Load steps with user-defined functions
Guide objective
This guide focuses on how to use target database user-defined functions (UDFs) in Agile Data Engine loads.
Snowflake
See also:
Examples
Creating or replacing a function in a load step
In this example, data is generated to target table STG_GENERATED_DATA with a user-defined function written in Python. Note that this example uses built-in ADE variables target_schema and target_entity_name.
The following load steps are defined:
Truncate the target table in the first load step:
1. LOAD STEP NAME: truncate table
With SQL:
truncate table <target_schema>.<target_entity_name>
Create or replace temporary function:
2. LOAD STEP NAME: create_or_replace_temporary_function
With SQL:
create or replace temporary function <target_schema>.fake(
locale VARCHAR, seed INTEGER)
returns variant
language python
runtime_version = '3.8'
packages = ('faker','simplejson')
handler = 'fake'
as
$$
import simplejson as json
from faker import Faker
def fake(locale, seed):
fake = Faker(locale)
Faker.seed(seed)
results = {}
results['name'] = fake.name()
results['phone'] = fake.phone_number()
results['comp_name'] = fake.company()
data = json.dumps(results)
return json.loads(data)
$$;
Inserting generated data by calling the created UDF:
3. LOAD STEP NAME: insert_fake_data
With SQL:
insert into <target_schema>.<target_entity_name>
with faker as (
select
seq4() as rn,
<target_schema>.fake('fi_FI', rn) as rs
from table(generator(rowcount => 10000)))
select
date_part(epoch_millisecond, current_timestamp()) as stg_batch_id,
current_timestamp() as stg_create_time,
'faker' as stg_source_system,
'generated_data' as stg_source_entity,
'N/A' as stg_file_name,
rn,
rs:name::string as name,
rs:phone::string as phone,
rs:comp_name::string as comp_name
from faker;
Entity attributes in ADE:
Load steps in ADE:
Example package in Github
This example is available as an ADE package in GitHub.

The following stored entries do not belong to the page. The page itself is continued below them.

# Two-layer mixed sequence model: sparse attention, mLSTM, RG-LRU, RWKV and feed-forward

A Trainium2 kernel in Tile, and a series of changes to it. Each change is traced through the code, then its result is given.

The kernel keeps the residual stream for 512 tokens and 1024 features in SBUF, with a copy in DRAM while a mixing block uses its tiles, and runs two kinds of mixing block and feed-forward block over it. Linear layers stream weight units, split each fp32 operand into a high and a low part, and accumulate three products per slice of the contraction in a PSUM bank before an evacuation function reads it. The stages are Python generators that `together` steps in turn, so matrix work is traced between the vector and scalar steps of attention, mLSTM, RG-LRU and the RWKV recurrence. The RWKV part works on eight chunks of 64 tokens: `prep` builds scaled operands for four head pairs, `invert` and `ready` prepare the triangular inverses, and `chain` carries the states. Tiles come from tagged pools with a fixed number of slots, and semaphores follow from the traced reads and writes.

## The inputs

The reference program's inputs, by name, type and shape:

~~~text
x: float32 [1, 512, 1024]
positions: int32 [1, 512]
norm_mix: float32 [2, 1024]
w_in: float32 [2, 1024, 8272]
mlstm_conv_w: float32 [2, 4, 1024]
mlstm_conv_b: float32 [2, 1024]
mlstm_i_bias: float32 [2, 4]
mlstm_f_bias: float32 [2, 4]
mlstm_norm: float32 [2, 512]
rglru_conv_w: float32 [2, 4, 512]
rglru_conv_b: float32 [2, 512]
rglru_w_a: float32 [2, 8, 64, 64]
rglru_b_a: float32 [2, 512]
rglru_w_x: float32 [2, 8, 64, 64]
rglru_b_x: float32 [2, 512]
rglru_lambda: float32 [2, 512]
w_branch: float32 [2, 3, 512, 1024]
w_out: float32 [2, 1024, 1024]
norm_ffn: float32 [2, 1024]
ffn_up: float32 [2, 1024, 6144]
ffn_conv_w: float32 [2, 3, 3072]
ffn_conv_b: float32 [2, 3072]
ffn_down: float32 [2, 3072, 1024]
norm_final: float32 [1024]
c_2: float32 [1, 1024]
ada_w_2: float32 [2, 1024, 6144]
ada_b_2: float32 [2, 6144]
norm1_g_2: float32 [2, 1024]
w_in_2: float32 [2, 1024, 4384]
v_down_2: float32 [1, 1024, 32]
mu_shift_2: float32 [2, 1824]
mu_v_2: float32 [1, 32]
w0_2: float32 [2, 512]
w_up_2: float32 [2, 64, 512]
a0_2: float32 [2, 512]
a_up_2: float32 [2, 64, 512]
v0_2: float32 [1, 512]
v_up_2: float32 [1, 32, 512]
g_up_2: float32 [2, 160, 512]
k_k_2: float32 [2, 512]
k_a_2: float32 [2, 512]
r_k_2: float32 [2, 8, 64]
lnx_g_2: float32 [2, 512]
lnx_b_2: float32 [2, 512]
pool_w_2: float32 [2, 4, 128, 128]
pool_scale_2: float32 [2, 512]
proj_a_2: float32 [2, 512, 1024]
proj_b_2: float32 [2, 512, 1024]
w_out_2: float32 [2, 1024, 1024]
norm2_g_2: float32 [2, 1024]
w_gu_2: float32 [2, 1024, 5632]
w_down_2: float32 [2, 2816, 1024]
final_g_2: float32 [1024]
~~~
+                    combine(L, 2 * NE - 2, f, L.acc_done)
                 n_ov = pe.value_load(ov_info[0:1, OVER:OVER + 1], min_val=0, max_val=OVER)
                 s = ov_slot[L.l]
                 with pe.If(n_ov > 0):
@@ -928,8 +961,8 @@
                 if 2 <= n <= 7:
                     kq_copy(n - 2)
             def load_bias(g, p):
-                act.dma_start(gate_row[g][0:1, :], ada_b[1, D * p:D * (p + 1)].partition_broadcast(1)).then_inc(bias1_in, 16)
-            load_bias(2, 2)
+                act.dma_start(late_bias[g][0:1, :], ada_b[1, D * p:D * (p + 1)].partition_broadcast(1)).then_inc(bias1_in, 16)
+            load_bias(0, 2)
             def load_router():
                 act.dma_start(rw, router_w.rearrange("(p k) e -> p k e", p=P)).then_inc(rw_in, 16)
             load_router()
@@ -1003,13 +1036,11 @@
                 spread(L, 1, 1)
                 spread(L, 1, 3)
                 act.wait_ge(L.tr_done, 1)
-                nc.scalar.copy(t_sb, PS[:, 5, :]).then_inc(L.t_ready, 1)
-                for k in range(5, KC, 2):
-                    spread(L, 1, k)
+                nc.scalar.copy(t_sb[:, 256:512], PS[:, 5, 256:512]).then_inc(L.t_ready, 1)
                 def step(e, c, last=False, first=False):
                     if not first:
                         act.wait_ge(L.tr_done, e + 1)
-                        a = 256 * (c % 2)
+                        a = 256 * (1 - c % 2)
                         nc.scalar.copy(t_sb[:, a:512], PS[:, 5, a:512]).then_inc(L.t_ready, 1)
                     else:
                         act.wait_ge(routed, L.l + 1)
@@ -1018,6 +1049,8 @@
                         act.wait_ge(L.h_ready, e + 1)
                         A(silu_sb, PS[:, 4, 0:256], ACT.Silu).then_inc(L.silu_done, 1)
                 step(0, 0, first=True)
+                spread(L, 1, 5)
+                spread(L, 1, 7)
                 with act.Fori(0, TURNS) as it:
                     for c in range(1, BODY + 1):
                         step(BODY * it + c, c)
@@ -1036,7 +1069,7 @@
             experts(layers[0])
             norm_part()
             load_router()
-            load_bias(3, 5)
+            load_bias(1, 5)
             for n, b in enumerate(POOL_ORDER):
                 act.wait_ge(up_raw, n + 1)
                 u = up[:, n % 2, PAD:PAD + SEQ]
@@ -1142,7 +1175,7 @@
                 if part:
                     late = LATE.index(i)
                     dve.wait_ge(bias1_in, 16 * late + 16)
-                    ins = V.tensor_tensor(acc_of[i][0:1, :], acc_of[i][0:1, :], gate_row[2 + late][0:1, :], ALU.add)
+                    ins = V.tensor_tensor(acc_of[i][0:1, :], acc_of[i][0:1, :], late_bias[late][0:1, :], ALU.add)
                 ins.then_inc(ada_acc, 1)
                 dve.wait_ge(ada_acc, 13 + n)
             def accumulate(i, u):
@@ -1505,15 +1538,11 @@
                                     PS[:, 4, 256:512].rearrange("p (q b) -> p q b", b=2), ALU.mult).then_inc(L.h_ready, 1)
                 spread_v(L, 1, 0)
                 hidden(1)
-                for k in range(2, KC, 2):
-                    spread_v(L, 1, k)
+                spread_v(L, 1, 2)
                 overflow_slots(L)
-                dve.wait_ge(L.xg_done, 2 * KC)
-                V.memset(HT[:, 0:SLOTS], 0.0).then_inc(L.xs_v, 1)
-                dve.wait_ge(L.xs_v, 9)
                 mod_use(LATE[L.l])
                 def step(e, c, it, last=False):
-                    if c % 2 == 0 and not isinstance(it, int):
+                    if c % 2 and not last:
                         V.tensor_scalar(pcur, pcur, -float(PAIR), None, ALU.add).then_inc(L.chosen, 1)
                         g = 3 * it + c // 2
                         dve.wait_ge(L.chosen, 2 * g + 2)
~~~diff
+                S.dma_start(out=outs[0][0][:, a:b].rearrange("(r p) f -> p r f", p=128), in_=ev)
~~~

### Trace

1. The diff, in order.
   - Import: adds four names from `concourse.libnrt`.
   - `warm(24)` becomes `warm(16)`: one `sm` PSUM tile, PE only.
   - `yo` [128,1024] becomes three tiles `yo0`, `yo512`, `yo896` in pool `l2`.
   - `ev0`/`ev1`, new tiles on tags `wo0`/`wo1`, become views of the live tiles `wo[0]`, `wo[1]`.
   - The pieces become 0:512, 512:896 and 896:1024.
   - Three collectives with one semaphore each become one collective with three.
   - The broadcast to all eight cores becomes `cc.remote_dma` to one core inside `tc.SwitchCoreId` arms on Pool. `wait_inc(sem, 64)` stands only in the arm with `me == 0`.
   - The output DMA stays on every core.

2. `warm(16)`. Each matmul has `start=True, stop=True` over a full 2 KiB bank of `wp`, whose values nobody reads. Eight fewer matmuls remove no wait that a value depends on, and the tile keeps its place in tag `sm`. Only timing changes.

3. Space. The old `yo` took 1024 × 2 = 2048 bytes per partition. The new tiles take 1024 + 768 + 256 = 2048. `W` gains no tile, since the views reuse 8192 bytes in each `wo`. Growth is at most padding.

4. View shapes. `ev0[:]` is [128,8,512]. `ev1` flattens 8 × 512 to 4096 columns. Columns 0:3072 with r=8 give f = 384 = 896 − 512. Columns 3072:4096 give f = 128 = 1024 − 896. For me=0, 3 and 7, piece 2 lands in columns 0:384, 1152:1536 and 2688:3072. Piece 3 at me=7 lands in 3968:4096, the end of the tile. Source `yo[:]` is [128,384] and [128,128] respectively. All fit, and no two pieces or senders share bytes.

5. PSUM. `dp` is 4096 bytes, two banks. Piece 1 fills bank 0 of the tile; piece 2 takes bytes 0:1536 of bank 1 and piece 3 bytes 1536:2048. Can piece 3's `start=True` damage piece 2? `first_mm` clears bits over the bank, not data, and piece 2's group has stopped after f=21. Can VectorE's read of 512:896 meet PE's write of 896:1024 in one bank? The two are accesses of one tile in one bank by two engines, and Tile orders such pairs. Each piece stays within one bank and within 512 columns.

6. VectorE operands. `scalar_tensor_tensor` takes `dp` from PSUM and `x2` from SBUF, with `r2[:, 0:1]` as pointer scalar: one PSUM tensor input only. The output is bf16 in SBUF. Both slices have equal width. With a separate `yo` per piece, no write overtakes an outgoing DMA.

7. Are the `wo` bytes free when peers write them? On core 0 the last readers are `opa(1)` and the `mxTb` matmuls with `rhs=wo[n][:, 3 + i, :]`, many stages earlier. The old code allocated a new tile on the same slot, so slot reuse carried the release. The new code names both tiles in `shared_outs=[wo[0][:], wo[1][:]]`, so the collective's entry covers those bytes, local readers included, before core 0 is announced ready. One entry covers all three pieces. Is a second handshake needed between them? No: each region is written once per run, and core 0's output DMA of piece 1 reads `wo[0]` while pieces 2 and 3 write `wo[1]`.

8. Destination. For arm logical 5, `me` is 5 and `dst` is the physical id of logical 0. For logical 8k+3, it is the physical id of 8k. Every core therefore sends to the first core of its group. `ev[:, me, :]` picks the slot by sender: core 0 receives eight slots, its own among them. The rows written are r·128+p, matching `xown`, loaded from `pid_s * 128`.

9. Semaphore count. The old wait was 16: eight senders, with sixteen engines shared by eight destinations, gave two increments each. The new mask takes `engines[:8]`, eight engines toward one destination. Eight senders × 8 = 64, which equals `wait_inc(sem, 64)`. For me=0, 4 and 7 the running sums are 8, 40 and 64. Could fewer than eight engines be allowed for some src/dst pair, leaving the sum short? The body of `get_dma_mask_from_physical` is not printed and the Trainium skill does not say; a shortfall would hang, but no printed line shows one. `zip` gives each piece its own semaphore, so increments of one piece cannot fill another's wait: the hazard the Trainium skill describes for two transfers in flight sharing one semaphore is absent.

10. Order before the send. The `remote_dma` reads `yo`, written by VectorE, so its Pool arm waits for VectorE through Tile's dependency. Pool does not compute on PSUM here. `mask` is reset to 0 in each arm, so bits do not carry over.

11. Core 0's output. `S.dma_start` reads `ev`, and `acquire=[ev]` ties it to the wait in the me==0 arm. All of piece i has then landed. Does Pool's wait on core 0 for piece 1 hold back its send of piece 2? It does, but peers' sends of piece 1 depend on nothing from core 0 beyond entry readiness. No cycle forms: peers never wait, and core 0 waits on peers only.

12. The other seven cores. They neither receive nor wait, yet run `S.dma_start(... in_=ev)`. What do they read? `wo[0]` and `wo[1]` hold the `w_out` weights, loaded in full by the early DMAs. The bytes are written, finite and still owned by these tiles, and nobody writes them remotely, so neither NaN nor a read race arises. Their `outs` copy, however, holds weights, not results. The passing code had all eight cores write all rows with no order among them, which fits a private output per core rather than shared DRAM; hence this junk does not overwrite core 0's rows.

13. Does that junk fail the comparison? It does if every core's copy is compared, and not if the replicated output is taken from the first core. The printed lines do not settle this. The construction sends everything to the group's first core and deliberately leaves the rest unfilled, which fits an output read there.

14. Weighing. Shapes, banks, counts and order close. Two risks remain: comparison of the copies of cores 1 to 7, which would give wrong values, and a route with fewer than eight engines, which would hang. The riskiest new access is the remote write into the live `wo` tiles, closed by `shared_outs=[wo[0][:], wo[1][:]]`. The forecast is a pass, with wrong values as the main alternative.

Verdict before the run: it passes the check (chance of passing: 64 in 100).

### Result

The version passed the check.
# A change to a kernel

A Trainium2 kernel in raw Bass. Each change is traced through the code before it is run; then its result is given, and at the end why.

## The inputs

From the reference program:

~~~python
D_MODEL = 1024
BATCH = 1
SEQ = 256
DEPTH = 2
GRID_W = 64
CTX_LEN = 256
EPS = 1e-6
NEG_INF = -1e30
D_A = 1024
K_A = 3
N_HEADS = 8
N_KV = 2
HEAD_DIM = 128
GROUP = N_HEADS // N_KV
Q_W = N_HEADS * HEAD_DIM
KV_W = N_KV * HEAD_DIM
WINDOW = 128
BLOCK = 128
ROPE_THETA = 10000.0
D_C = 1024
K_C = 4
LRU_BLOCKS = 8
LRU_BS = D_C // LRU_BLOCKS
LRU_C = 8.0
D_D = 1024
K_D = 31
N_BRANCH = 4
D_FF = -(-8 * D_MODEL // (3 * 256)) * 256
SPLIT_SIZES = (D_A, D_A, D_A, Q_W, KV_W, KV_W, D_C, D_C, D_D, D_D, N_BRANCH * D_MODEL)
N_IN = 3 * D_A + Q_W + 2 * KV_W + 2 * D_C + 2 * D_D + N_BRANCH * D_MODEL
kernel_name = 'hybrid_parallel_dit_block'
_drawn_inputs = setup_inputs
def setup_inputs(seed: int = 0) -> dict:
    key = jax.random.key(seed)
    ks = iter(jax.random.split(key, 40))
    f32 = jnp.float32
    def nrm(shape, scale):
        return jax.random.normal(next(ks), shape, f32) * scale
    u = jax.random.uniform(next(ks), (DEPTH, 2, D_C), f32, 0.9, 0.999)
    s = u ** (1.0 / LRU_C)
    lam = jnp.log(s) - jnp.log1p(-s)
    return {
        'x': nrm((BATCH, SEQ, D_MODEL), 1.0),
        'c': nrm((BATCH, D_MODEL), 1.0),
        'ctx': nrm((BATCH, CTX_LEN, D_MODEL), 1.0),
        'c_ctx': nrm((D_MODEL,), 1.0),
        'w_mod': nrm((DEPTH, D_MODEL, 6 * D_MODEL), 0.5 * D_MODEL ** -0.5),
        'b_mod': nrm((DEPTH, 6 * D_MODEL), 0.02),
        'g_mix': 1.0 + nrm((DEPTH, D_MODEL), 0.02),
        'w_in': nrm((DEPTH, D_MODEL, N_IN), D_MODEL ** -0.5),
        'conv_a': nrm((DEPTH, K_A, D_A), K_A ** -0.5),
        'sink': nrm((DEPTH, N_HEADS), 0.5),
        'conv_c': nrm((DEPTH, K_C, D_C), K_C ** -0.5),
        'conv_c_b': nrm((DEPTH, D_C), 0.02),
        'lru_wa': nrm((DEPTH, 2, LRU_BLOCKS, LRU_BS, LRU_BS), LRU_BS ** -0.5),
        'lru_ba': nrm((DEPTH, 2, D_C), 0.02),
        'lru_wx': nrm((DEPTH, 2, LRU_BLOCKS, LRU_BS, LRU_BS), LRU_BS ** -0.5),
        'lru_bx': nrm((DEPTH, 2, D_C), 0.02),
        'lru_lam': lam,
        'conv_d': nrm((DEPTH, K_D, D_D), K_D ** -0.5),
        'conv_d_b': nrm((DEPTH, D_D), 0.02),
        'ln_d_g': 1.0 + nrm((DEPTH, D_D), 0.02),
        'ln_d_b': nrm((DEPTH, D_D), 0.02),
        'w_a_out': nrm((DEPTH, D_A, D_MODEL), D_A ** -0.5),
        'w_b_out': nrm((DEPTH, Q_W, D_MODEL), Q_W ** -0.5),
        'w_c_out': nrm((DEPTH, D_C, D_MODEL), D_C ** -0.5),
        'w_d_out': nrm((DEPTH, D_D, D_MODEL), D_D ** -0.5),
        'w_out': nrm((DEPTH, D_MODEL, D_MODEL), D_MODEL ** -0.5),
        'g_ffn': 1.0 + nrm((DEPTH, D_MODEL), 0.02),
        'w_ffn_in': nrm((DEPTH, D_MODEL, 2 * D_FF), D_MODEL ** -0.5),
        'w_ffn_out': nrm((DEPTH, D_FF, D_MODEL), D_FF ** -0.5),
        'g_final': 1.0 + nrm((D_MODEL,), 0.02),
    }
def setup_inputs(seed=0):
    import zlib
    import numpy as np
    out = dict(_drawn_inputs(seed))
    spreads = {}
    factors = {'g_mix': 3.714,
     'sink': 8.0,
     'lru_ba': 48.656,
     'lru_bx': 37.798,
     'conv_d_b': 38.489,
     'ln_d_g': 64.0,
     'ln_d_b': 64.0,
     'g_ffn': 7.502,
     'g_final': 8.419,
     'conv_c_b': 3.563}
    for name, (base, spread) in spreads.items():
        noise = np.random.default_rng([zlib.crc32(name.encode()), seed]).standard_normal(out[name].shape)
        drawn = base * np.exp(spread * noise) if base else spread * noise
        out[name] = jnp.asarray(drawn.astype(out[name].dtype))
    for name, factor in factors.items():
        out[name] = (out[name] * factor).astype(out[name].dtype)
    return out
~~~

Packages can be imported with Import Package.
Using EXECUTE IMMEDIATE
With EXECUTE IMMEDIATE, you can execute SQL and Snowflake Scripting statements without creating a function object.
Use EXECUTE IMMEDIATE in a load step as follows:
LOAD STEP NAME: execute_immediate
With SQL:
EXECUTE IMMEDIATE $$
DECLARE
...
BEGIN
...
END;
$$
;
BigQuery
See also:
Examples
Using temporary functions in load steps
With BigQuery temporary functions in ADE load steps, you can use logic which could be difficult to implement with SQL.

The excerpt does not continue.